Inexiste lei que vede a prestação de
serviços intelectuais por meio de pessoas jurídicas. Ao contrário, ela se encontra claramente respaldada pelo
artigo 170, parágrafo único, da Constituição: "É assegurado a todos o livre
exercício de qualquer atividade econômica, independentemente de autorização dos órgãos públicos, salvo
nos casos previstos em lei".
O que poderia ter levado autoridades a praticar flagrantes atos de desconsideração de pessoas jurídicas
sem que exista o mais remoto indício
de simulação, fraude ou dolo? A única
explicação seria uma equivocada interpretação do art. 116, parágrafo único, do Código Trbutário Nacional.
De fato, tal disposição admite a desconsideração pela autoridade administrativa de atos ou negócios jurídicos se realizados "com a finalidade de
dissimular a ocorrência de fato gerador do tributo ou a natureza dos elementos constitutivos da obrigação
tributária". Sendo hipótese muito peculiar, o legislador, por cautela, condicionou a concretude dessa norma à
observância de "procedimentos a serem estabelecidos em lei ordinária".

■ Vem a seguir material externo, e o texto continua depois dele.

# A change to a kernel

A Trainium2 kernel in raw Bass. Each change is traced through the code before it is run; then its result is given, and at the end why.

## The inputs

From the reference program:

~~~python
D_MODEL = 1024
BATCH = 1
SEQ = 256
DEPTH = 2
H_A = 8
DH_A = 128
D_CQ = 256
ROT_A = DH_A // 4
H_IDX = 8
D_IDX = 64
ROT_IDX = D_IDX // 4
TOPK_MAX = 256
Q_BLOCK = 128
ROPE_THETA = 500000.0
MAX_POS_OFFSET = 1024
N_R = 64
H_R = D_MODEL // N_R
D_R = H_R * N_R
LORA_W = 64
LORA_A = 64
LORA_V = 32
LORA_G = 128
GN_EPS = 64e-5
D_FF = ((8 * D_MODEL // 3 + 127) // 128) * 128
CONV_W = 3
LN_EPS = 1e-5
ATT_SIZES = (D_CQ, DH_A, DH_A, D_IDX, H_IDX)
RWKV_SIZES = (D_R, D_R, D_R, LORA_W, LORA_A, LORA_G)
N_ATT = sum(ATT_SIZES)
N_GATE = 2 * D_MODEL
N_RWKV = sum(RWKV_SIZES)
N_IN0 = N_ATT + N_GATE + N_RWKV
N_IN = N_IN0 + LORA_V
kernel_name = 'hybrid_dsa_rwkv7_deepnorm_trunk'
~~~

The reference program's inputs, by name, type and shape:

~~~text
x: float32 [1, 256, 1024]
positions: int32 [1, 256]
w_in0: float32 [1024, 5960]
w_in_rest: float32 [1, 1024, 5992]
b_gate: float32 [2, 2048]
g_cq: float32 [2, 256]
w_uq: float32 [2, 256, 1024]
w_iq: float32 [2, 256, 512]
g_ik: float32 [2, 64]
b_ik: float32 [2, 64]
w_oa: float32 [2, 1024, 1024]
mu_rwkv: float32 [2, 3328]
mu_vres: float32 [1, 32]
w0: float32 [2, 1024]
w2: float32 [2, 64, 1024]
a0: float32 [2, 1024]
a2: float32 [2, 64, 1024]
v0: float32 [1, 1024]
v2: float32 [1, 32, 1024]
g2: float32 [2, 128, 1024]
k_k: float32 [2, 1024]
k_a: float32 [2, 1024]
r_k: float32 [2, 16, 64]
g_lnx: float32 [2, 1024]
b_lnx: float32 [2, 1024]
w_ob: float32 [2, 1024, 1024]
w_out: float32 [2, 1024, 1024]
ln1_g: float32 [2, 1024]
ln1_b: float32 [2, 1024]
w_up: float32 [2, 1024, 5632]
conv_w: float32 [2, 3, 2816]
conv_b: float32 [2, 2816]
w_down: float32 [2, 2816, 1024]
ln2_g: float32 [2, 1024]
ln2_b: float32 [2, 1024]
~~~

Vê-se, pois, que se trata de norma
de eficácia limitada, cuja eficácia plena resta dependente da aprovação de
norma posterior. Artigos contidos na
medida provisória nš 66/2002 buscavam estabelecer procedimentos que
conferissem eficácia integral ao art.
116, par. único, do CTN. O Congresso,
todavia, os rejeitou. Aquele dispositivo, portanto, não pode ser aplicado.
Ao perceber que havia uma zona
cinzenta no entendimento dessas
normas, o legislador introduziu, no
projeto de conversão da chamada MP
do Bem, disposição de natureza interpretativa que esclarece a matéria de
forma inequívoca, ao estabelecer que,
para fins fiscais e previdenciários, a
prestação de serviços intelectuais por
pessoas jurídicas, inclusive em caráter personalíssimo, está sujeita tão-só
à legislação aplicável às pessoas jurídicas. É uma quase redundância, justificável, todavia, em nome da clareza.
Emenda ao projeto de lei que cria a
Super-Receita, aprovada por larga
maioria nas duas Casas do Congresso,
dá ainda mais ênfase à matéria ao vedar a desconsideração de pessoa, ato
ou negócio jurídico pela autoridade
administrativa para fins de reconhecimento de vínculo de trabalho, salvo
se precedida de autorização judicial.
Tal proposição somente se explica
pela necessidade de reforçar a segurança jurídica desses prestadores de
serviços que pactuaram contratos,
com respaldo legal, e pretendem persistir nessa atividade.
A aprovação da emenda, contudo,
suscitou precipitados comentários
que certamente serão incorporados à
dramaturgia tributária. Falou-se de
"empresa de uma pessoa só", "restrições ao combate ao trabalho escravo e
ao trabalho infantil" e outras superstições de mesmo jaez.
Realmente, existem firmas individuais, conforme previsto no art. 150
do regulamento do Imposto de Renda. Nenhuma delas no âmbito da
prestação de serviços intelectuais. Algumas como verdadeira punição do
fisco à prática habitual e informal de
atos de comércio.
A resposta veio rápida. Não mais
eram "empresas de uma pessoa só",
mas de "duas pessoas". Malgrado a
correção resultar em aumento de
100%, caberia indagar: a partir de que
número de sócios seria uma boa empresa? Ou então: qual o fundamento
legal dessa tese? Qualquer resposta
gravita no domínio do risível.
Quanto à realização de trabalho escravo ou infantil por pessoa jurídica,
somente poderia ingressar na categoria de fenômeno ainda não documentado na literatura especializada. Enfim, como todos sabem, pessoa jurídica é ficção jurídica.
Já temos suficientes problemas no
sistema tributário brasileiro. Não podemos nos dar ao luxo de criar novos
-especialmente quando podem ser
qualificados como meras assombrações tributárias.
IVES GANDRA DA SILVA MARTINS, 72, advogado, é professor emérito da Universidade Mackenzie, da UniFMU e da Escola de Comando e Estado-Maior do Exército.
EVERARDO MACIEL, consultor tributário, é ex-secretário da Receita Federal e ex-secretário da Fazenda de Pernambuco e do Distrito Federal.